Even the minimal scheduling coordination required between your EL and your T can now be eased with Fivetran's dbt packages for data transformation.
It might seem as though in-house orchestration systems have been made totally unnecessary. A considerable number of businesses, especially young companies in growth processes, can completely rely on the tools of a modern data stack to avoid orchestration complexities. However, orchestration tools can still provide important business value for specific use cases.
In-house orchestration use cases
The main use cases for building in-house orchestration systems can be divided in two types:
1. ETL processes are preferable
- If you require maximum control over some part of your data journey, for example because of data security requirements, you might need to build ETL tools in-house, which will come with necessary orchestration tasks. In this case an open source orchestration tool like Airflow can be a great time saver.

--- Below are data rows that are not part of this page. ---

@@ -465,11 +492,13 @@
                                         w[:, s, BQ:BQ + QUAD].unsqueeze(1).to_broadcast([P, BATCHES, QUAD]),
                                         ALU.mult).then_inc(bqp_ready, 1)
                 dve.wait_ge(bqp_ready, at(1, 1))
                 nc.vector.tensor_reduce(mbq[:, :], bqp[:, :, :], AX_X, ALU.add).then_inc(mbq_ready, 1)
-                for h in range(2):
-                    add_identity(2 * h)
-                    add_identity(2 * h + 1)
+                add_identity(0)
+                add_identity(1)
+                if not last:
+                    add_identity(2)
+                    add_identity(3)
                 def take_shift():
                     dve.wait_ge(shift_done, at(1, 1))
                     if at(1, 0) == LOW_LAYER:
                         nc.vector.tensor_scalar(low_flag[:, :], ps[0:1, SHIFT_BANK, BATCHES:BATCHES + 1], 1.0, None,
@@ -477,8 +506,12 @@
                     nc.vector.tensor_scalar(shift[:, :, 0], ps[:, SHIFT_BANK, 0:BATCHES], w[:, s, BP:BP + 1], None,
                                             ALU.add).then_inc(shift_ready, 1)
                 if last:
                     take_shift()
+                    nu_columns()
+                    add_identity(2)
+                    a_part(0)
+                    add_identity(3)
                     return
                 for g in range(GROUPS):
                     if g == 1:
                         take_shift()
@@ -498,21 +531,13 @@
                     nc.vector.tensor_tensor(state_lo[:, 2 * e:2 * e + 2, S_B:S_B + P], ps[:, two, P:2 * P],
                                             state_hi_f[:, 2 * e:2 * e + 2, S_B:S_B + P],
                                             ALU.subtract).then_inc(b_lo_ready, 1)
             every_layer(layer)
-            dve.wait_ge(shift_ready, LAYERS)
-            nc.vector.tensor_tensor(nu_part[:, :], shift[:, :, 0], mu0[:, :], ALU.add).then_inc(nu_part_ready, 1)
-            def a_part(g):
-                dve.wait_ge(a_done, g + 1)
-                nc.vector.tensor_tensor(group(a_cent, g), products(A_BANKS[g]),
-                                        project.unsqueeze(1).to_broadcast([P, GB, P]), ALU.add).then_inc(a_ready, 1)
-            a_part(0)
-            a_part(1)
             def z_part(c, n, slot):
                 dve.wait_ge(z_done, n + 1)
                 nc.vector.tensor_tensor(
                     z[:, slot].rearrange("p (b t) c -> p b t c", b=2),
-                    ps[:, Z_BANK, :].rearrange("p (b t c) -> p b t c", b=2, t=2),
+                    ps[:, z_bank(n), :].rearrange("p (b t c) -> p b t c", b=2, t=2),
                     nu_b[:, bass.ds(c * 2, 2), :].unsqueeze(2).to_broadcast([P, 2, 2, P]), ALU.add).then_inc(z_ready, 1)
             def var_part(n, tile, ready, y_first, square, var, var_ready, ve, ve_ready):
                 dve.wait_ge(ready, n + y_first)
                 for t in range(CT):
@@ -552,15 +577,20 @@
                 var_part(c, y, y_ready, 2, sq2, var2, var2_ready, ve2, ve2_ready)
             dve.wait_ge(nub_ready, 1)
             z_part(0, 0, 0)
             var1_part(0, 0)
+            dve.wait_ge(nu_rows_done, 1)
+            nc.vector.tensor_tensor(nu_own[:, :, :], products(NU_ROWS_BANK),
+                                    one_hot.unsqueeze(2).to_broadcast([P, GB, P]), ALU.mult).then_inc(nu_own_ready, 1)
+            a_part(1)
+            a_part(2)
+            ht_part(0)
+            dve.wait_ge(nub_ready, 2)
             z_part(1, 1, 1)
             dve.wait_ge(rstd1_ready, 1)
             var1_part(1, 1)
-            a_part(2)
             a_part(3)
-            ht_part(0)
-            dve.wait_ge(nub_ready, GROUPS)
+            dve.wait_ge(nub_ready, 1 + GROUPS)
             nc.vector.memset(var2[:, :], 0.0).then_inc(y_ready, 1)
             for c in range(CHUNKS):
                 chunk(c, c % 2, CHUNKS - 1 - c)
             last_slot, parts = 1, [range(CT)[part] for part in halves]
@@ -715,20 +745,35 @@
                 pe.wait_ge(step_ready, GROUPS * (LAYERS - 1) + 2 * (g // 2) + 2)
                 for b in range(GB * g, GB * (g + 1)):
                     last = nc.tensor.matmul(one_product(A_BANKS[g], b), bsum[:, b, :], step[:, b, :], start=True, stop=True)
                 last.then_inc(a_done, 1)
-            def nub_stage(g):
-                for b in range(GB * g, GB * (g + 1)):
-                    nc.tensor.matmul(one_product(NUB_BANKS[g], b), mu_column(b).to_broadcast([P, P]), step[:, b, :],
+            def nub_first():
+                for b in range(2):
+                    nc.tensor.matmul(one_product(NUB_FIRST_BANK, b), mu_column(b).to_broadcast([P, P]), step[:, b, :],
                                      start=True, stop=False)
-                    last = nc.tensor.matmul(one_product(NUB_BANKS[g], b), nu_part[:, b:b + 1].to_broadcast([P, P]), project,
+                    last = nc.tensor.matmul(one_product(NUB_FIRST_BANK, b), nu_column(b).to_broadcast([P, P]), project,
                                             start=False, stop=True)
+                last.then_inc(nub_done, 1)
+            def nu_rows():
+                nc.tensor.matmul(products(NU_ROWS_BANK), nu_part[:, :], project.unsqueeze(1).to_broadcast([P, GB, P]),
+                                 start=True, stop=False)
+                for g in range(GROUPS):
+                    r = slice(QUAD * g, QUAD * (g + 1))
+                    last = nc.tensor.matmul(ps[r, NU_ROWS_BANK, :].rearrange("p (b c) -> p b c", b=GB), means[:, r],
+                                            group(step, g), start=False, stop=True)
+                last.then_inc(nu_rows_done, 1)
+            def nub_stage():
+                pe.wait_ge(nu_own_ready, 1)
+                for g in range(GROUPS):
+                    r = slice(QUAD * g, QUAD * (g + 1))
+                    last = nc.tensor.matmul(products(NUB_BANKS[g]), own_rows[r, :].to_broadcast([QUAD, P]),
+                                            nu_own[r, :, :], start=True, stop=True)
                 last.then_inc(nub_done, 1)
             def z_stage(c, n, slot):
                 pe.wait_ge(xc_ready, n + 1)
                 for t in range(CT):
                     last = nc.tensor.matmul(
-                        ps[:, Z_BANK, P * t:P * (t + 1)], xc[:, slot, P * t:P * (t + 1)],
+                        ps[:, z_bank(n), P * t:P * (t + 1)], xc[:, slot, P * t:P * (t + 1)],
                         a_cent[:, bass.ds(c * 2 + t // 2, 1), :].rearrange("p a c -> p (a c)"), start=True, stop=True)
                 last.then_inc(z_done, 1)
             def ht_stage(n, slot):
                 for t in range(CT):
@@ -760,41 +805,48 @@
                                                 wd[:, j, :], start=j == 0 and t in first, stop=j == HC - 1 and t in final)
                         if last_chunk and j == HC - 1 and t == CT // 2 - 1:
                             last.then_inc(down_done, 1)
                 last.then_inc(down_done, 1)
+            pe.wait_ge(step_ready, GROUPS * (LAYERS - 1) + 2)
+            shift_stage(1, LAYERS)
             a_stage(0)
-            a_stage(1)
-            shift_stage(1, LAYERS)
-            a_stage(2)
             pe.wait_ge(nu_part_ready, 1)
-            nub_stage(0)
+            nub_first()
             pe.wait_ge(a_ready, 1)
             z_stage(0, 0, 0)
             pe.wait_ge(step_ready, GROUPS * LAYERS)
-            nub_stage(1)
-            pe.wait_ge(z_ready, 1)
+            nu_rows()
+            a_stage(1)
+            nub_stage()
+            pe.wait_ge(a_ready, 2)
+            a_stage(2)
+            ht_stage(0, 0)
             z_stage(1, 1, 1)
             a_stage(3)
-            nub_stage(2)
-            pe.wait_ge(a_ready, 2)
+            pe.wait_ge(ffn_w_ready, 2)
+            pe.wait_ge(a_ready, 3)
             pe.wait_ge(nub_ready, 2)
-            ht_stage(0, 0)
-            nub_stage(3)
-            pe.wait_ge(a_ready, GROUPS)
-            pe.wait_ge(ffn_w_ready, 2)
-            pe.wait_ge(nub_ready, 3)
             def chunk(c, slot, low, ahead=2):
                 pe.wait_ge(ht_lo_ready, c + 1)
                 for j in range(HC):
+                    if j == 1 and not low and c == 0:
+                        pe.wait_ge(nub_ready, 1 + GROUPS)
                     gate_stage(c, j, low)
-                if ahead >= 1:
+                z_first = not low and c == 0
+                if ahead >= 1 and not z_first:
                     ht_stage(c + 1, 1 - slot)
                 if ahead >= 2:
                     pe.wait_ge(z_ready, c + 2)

- If you have complex in-house sources that you want to export and load on your own, you can have a hybrid system combining SaaS and in-house processes, which can be coordinated by an orchestration tool.
2. Going beyond standard data analytics
- You might have processes requiring custom scripts, be it within your ELT process or if you’re creating data products fed by your data model. For example, apart from dashboards and reports you might want to send data to feed one of your products, as could be the case with an ML model developed in Python to be used in your website, that uses as input a reporting table created in your transformation layer. Read more about “reverse ETL” here.
- If you need to integrate your analytics stack with further data products like Spark batch jobs or Kafka streams, an orchestration tool can treat each system as a workflow to be coordinated.
In all of these cases the data orchestration tool would sit on top of the common modern data stack tools, coordinating them as independent workflows and integrating them into bigger data journeys. Nevertheless, the most common ELT processes keep being coordinated by the specific tools themselves, hence no micro orchestration is required within these workflows.
As we have seen, orchestration is a fundamental part of modern data processes. However, a modern data stack makes specific orchestration tools redundant for plenty of business, because each provider takes care of orchestration tasks internally, via the engineering efforts of their own specialised teams. Even when use cases are valid or necessary, the role of data orchestration tools is diminished and much easier to handle, given that they have to take care of a much smaller number of workflows with less complex interdependencies. This way engineers are free to work on developing the product, instead of reinventing the data wheel. Additionally, minimising engineering involvement in the data journey gives more power and independence to analysts and decision makers to use data in order to improve business outcomes.